Да, это фуга: нанизыванье звуков на стержень одной темы, переплетение голосов, словно бы хаотическое, и все же это гармония. Звуки сплетаются и расплетаются по единому плану. И лидирующий голос направляет все течение, эти медленные заплывы понизу и стремительные взлеты вверх. И все ширясь и обогащаясь все новыми оттенками, открывая все новые дали за поворотами основного потока, — бежит эта фуга, которая и есть ее жизнь, ее долгая, полноводная, бурная и все же гармоничная жизнь!..
Но вот теперь они входят в комнату, заполняя ее своими массивными фигурами. Впрочем, среди плечистых, рослых мужчин, рядом с изысканным Энгельсом с его прекрасной головой в седой шевелюре, с Юлиусом Моттелером — его отличают длинные, светлые и тонкие, как облако, бакенбарды, — маленький человек с красиво закинутыми назад волосами над чистым лбом. Его бородка подстрижена «эспаньолкой». Прямой нос и благородно очерченный рот. Это — Август Бебель.
Здесь самые близкие и дорогие: любимый муж, Осип Цеткин, это его лицо пророка она снова видит так ясно. И свет ее очей — Роза… Ни следа мученической смерти на ее оживленном, как всегда, лице, в ее маленькой, тоненькой фигуре.
И тот, которого совсем недавно проводили из жизни миллионы осиротевших людей, — он тоже тут. С милой картавостью речи, с проницательным, ироническим взглядом.
Клара снова стоит у открытого гроба, чувствуя плечом плечо словно бы закаменевшей в горе Надежды Крупской. И видит, как поток людей медленно и скорбно течет мимо, неся свою беду, свою любовь, свою верность.

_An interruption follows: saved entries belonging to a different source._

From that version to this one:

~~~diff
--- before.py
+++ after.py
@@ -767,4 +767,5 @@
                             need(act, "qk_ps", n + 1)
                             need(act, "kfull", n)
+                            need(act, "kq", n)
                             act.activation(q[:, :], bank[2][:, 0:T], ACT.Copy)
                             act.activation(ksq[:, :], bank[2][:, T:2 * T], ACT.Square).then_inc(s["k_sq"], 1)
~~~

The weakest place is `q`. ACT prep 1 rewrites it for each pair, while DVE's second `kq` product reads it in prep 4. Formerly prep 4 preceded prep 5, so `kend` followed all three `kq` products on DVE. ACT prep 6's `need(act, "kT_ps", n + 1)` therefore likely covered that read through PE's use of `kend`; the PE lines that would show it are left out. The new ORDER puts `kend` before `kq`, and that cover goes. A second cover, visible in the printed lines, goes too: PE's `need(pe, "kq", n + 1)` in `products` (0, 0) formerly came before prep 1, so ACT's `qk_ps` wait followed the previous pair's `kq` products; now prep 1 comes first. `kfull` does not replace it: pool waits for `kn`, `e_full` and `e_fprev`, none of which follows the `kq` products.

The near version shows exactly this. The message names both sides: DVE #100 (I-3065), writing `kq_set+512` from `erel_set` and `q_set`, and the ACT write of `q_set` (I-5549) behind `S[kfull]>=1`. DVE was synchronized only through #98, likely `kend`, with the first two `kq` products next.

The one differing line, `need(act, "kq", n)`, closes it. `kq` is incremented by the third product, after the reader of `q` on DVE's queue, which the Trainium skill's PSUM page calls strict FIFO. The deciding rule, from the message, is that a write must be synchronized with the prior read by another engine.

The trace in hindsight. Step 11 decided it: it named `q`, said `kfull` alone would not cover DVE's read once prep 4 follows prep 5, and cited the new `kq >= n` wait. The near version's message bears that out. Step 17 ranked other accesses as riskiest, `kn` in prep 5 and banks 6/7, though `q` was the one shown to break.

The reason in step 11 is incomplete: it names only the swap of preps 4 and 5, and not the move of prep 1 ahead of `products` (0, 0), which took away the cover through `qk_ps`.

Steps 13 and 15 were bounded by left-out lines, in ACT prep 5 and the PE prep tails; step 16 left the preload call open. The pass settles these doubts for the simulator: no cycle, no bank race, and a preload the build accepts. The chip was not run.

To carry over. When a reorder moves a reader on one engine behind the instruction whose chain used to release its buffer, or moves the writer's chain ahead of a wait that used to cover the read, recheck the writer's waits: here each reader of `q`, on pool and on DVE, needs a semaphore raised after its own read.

Германия 1925 года задает множество загадок. Может ли подсказать их разгадку седая женщина, у которой такие живые глаза, а речь пересыпана острыми словцами, то и дело вызывающими смех. Здесь ее никто не знает. Да и откуда могут знать Клару совсем молодые люди, можно сказать, мальчики, собравшиеся в крошечном кафе на опушке леса? Клара поселилась тут, в Биркенвердере, не так давно. И в эту кнайпу зашла случайно: она просто очень устала, выступала на многолюдном собрании в Берлине и, возвращаясь со станции, зашла выпить чашку кофе. Но беседа этих юнцов не могла оставить ее равнодушной. О, они ведь все знают! Во всем так хорошо разбираются! Может быть, они даже могут объяснить, откуда захудалая нацистская партия, которую еще недавно и всерьез никто не принимал, получает помещения для собраний. И типографии, чтобы печатать свои бредни о «спасении нации»? И место у рупоров радио, чтобы без конца трепать языком и давать бесконечные обещания?